When we launched the JetOctopus MCP a few weeks ago, it could read everything: crawl data, server logs, Search Console, all answerable in plain language. The most common reply we got back was a fair one. “Great. Now let me actually do something with it.”

So we did.

The MCP is no longer a read-only window onto your data. From your AI assistant you can now start crawls, schedule them, pause, resume, cancel, retune threads and page limits, rename, and archive. The work you used to open the dashboard for now happens inside the conversation. And on the analytics side, your saved Segments work through the assistant too, so the filters your team already trusts carry into every question you ask.

That is the headline: the MCP now runs your crawls, not just reads them.

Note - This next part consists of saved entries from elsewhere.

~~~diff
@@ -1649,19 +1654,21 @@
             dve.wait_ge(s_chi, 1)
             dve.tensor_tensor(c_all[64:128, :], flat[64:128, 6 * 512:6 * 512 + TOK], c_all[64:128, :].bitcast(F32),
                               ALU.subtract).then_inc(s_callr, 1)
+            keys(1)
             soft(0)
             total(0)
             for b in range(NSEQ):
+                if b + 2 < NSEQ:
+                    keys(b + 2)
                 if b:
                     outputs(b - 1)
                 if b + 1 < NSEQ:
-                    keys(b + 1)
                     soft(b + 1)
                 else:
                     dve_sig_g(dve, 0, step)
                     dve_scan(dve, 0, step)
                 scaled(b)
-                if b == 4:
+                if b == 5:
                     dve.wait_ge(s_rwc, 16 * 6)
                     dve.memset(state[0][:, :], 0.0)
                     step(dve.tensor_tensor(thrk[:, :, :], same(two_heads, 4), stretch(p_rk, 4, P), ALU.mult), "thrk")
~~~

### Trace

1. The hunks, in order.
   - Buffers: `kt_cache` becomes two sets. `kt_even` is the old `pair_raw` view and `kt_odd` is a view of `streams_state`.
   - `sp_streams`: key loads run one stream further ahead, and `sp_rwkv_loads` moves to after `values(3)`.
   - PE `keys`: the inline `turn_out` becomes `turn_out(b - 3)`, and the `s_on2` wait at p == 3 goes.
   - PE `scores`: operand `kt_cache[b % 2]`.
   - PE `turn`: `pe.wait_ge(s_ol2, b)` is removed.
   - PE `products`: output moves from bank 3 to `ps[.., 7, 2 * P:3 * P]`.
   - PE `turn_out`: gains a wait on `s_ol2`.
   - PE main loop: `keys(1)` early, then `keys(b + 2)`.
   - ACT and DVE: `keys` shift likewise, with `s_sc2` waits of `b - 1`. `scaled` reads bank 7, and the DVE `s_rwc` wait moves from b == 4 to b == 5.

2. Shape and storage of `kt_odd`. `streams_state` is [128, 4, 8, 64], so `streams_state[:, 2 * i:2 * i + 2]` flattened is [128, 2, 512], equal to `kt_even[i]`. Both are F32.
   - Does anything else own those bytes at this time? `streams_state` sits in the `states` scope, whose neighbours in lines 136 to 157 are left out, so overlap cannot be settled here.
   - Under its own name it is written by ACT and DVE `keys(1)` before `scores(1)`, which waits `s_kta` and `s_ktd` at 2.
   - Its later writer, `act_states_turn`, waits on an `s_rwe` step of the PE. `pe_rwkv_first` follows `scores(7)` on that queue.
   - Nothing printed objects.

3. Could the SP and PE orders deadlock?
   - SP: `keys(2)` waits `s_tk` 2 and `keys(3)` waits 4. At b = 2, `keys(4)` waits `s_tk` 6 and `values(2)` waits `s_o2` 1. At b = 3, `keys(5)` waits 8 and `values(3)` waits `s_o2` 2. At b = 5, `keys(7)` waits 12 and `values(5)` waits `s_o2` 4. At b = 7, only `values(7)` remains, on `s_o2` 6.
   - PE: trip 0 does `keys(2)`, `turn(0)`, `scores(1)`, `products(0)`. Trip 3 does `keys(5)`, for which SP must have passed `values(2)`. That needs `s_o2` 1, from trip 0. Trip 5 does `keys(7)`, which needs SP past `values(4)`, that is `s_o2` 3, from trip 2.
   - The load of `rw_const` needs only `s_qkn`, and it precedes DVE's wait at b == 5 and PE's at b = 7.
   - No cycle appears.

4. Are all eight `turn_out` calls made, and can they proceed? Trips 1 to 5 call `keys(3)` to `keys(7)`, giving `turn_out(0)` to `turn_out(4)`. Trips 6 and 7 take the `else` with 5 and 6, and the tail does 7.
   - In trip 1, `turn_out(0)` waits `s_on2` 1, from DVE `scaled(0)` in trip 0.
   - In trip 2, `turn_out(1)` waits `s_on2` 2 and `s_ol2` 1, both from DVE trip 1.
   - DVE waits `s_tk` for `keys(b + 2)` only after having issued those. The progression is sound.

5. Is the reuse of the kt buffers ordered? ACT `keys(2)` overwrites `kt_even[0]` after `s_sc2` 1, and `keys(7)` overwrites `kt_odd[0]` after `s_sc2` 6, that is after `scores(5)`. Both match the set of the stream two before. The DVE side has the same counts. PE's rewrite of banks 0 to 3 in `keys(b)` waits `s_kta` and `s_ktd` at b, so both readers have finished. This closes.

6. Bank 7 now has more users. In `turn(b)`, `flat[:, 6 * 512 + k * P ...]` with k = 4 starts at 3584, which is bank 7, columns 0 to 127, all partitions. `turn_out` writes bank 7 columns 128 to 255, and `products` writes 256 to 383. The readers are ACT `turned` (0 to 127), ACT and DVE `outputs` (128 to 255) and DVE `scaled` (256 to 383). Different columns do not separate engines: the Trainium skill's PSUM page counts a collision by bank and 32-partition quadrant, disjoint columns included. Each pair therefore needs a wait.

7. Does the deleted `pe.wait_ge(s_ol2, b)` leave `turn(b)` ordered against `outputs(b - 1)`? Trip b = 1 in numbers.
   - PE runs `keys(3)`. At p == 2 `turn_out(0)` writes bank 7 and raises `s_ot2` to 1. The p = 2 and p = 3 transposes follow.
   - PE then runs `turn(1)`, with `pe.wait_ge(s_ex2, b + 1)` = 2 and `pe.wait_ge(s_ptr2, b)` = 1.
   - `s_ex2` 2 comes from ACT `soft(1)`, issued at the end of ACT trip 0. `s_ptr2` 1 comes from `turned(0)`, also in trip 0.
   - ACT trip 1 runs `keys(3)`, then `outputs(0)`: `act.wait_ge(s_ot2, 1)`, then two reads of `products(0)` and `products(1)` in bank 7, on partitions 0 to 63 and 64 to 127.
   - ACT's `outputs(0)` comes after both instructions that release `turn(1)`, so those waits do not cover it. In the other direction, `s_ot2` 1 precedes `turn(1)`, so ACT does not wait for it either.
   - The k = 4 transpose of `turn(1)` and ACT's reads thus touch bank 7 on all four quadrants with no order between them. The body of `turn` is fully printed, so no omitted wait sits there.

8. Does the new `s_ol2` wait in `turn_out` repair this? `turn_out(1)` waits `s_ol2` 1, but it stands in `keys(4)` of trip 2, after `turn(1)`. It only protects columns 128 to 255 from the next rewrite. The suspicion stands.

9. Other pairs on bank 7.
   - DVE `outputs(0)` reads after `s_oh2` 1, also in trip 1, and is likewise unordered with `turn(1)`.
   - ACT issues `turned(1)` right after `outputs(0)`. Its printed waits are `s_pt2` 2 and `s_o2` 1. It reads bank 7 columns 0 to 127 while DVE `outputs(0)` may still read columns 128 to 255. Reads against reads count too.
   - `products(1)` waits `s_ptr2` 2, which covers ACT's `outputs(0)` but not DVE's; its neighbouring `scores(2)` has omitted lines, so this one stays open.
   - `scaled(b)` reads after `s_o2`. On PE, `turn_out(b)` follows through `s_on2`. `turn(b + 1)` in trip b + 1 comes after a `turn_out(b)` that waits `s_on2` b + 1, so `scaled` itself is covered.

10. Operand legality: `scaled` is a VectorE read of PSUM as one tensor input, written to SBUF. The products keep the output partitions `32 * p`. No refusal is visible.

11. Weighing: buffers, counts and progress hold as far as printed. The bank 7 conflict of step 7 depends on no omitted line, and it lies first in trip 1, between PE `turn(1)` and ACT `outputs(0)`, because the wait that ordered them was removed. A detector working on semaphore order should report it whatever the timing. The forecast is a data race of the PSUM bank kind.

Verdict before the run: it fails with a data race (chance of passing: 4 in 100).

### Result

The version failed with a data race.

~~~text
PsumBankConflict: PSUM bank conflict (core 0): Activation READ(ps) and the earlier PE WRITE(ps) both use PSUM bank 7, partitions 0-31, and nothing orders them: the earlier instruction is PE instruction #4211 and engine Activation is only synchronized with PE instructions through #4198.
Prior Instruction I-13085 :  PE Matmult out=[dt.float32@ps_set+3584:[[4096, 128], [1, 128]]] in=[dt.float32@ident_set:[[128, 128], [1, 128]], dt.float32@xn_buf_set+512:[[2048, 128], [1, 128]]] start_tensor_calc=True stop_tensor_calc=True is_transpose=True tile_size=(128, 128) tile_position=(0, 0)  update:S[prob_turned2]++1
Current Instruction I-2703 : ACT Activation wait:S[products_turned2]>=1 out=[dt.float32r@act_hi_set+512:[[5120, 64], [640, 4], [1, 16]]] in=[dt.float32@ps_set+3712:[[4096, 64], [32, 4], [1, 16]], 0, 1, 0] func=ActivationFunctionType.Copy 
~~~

If you connected the MCP a few weeks ago, you already have these tools. Nothing to reinstall. Open your assistant and ask.

Your Segments, now conversational

Every JetOctopus report can be scoped to a Segment: Indexable, Visited by Google, or any custom set your team built. Until now the MCP couldn’t see them. You had to rebuild that logic by hand in every single query. Now you don’t.

  • “List my segments for this crawl.”
  • “In my Indexable segment, how many pages did Googlebot visit last month?”
  • “Take my ‘Money pages’ segment and show clicks and impressions from Search Console.”

That last prompt is the whole point of the MCP in one sentence. A segment defined on crawl data, joined to GSC performance, answered in a chat. Pass a segment by name or id and it ANDs with any other filter you add. The cross-source join that competitors can’t replicate now speaks plain English, and it respects the definitions your team already agreed on.

From answers to actions: crawl management

You can now drive the full crawl lifecycle without leaving the conversation.

  • “Start a crawl of example.com.” Re-crawls with your last settings carried over: JS rendering, limits, location. An unknown domain auto-creates the project.
  • “How’s my crawl going?” Live progress, pages crawled, and a rough ETA.
  • “Pause the crawl on example.com.” Then “Resume it,” “Bump it to 10 threads,” or “Raise the page limit to 500k.” All applied to the running crawl, no stop-and-restart.
  • “Schedule a weekly crawl every Monday at 6am Europe/Kyiv.”
  • “Archive last month’s finished crawls.”

The crawls you used to launch with six clicks in the dashboard now launch from one sentence. For teams running audits as part of a deploy pipeline, that sentence can live in a script.

Safe by design

Write access raises an obvious question. What stops the assistant from burning your quota or killing a running crawl on a single misread? Two things.

First, the actions that spend quota or stop work (starting, cancelling, or completing a crawl, or deleting a schedule) never fire blind. The assistant returns an impact preview first: what will run, which project, how much quota it costs. Nothing happens until you say yes. Reversible actions like pause, resume, and archive run directly, because undoing them is free.

Second, permissions. On shared projects, every write action requires Manage access. View-only teammates keep their read access untouched. They can ask anything. They can’t change anything.

This is the part we cared about most. An assistant that can act is only useful if you can trust what it does with that power.

Check before you spend

Ask “How many pages can I still crawl this month?” and the assistant reads your live quota, your per-plan thread and page caps, and your allowed locations. It sizes the crawl correctly before launching one, instead of guessing and hitting a wall halfway through a 100k run.

What stayed the same: your data is still yours

Nothing about the trust model changed. Conversations stay inside your AI client. We don’t log them and we don’t train on them. Access is tied to your account, scoped to your permissions, and revocable anytime from your profile.

The one addition is honest write-vs-read signalling, so your client can flag a destructive action before it runs, not after.

How to connect

Same two clicks as before: browser sign-in for desktop clients, or a long-lived API token for automated workflows. If you already use the MCP, these tools are live in your account now. If you haven’t connected yet, the full setup walkthrough is here.

Server URL: https://my.jetoctopus.com/mcp

What’s coming next

Two things, in order.

Google Analytics 4 is next on the data side. Crawl, logs, GSC, and GA4 in one query: “Which pages lost sessions this week and also have crawl errors?” answered across four sources at once. The power of JetOctopus has always been in joining datasets. This extends the last source to natural language.

Analysis that doesn’t wait to be asked. Spotting anomalies, flagging regressions, and surfacing crawl budget waste before you think to check.

The data was already yours. First we let you read it in plain language. Now you can run it. Next, it starts watching your back.